◆ MATERIAL SHOWN

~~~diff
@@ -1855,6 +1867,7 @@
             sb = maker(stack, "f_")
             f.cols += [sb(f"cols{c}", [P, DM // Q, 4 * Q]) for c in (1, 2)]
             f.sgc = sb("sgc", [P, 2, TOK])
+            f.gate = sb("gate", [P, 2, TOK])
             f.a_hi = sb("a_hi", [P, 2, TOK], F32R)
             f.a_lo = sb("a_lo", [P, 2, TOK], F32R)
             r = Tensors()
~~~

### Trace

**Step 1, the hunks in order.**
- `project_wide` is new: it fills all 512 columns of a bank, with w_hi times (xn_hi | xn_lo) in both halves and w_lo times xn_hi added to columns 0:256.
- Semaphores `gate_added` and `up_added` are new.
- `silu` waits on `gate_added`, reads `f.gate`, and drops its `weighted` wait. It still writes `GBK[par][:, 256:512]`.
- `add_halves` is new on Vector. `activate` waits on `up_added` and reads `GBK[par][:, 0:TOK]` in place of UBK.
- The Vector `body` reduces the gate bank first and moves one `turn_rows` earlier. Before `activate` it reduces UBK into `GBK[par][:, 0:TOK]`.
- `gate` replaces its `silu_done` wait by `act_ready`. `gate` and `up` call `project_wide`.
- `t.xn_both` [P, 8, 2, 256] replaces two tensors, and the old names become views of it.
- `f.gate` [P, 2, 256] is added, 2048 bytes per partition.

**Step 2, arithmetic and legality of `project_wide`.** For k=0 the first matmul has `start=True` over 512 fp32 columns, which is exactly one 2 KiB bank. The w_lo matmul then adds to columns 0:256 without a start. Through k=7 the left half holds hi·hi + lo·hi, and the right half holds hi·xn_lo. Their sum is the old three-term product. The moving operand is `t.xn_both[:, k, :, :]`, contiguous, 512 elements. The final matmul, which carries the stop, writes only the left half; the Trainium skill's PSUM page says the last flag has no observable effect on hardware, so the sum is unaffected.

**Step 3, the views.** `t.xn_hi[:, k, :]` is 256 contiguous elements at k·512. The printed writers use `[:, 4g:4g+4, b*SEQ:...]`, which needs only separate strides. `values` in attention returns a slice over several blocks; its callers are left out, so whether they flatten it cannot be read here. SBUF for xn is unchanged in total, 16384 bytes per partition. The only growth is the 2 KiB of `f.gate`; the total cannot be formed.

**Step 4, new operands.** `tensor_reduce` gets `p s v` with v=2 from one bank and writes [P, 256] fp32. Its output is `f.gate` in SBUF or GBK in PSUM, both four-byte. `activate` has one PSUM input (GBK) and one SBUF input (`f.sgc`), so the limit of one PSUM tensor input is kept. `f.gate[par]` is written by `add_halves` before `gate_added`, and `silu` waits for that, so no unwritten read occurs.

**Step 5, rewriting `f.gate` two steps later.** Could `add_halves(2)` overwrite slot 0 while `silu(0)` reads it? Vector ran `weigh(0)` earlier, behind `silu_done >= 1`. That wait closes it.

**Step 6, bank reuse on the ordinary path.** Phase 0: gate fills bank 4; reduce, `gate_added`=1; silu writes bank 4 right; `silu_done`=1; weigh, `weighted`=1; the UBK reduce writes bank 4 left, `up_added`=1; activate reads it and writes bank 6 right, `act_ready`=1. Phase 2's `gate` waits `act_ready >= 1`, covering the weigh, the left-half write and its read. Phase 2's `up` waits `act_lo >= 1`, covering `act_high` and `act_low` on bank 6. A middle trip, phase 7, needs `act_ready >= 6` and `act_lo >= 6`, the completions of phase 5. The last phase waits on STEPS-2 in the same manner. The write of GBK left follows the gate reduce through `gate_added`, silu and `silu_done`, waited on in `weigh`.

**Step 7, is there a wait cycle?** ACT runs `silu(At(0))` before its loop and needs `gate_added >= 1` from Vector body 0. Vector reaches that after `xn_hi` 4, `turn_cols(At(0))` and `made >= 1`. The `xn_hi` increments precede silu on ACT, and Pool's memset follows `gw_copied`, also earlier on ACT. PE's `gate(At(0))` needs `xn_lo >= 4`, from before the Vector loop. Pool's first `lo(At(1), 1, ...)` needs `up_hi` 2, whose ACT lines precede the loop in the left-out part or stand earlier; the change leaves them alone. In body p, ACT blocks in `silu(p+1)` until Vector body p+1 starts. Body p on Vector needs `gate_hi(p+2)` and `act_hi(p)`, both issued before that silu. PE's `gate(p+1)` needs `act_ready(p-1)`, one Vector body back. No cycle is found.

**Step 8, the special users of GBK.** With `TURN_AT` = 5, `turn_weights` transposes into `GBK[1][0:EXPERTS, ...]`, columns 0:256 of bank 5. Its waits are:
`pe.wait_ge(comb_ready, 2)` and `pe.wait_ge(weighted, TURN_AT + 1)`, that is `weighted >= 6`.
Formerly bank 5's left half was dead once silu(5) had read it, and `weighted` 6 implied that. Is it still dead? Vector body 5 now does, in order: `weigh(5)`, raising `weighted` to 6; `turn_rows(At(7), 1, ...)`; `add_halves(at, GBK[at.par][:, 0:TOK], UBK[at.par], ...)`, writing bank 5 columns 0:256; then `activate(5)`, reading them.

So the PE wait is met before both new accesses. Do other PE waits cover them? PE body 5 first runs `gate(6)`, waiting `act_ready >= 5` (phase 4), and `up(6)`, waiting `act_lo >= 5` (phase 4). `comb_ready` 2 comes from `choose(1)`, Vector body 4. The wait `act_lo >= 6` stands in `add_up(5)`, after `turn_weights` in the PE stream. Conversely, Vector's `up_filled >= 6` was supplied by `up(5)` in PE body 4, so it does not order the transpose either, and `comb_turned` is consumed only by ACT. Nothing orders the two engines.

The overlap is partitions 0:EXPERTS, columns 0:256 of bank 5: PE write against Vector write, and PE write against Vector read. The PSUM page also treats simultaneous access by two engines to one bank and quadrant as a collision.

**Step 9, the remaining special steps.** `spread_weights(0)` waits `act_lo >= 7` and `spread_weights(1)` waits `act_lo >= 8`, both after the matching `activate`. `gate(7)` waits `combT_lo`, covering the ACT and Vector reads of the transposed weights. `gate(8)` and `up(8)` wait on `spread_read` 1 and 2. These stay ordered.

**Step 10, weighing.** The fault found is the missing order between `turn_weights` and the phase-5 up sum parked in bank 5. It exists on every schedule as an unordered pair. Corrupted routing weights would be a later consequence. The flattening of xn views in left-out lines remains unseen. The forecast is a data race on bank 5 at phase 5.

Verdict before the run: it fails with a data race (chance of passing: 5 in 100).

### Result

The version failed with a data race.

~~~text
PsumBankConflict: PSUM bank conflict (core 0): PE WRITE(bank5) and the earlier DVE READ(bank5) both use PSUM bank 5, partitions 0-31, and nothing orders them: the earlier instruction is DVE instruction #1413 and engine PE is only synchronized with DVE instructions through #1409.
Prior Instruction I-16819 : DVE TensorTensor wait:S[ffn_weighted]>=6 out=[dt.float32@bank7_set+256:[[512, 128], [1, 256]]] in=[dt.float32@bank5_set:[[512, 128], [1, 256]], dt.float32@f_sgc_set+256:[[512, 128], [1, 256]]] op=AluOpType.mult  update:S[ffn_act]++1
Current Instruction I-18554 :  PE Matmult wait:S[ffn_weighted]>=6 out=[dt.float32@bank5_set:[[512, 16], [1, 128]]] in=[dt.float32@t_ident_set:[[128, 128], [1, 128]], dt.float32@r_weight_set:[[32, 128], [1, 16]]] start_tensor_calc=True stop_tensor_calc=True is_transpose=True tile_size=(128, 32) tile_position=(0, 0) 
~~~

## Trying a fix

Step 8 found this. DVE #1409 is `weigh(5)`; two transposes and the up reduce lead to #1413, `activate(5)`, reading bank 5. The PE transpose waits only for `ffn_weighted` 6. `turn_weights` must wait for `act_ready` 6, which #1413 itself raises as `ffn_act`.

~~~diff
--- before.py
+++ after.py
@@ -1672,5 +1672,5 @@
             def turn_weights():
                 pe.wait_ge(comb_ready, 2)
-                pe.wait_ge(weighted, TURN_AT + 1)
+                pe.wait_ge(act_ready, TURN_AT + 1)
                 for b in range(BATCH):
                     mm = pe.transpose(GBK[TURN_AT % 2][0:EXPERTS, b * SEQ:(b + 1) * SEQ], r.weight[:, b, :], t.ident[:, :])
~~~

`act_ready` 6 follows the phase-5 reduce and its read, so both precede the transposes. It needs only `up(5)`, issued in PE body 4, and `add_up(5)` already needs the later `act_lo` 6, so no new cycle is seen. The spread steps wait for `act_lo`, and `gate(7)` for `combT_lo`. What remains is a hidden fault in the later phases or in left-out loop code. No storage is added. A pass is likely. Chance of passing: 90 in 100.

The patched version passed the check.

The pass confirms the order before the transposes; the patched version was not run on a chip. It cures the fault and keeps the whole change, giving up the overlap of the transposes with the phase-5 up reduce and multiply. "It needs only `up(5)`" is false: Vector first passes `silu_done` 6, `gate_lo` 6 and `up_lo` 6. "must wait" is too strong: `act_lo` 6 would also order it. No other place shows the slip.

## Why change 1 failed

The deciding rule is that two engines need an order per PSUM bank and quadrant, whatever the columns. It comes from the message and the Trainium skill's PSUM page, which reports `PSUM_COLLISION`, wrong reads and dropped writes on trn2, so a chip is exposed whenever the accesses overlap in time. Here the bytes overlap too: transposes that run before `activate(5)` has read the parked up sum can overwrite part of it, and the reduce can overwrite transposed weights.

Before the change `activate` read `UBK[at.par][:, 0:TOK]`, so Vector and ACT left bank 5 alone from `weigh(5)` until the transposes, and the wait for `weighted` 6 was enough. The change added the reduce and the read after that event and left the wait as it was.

◆ TASK DETAILS
Should a line in the material contain "views", copy it.

◆ RESPONSE TO THIS EXERCISE
- `t.xn_both` [P, 8, 2, 256] replaces two tensors, and the old names become views of it.
**Step 3, the views.** `t.xn_hi[:, k, :]` is 256 contiguous elements at k·512. The printed writers use `[:, 4g:4g+4, b*SEQ:...]`, which needs only separate strides. `values` in attention returns a slice over several blocks; its callers are left out, so whether they flatten it cannot be read here. SBUF for xn is unchanged in total, 16384 bytes per partition. The only growth is the 2 KiB of `f.gate`; the total cannot be formed.
**Step 10, weighing.** The fault found is the missing order between `turn_weights` and the phase-5 up sum parked in bank 5. It exists on every schedule as an unordered pair. Corrupted routing weights would be a later consequence. The flattening of xn views in left-out lines remains unseen. The forecast is a data race on bank 5 at phase 5.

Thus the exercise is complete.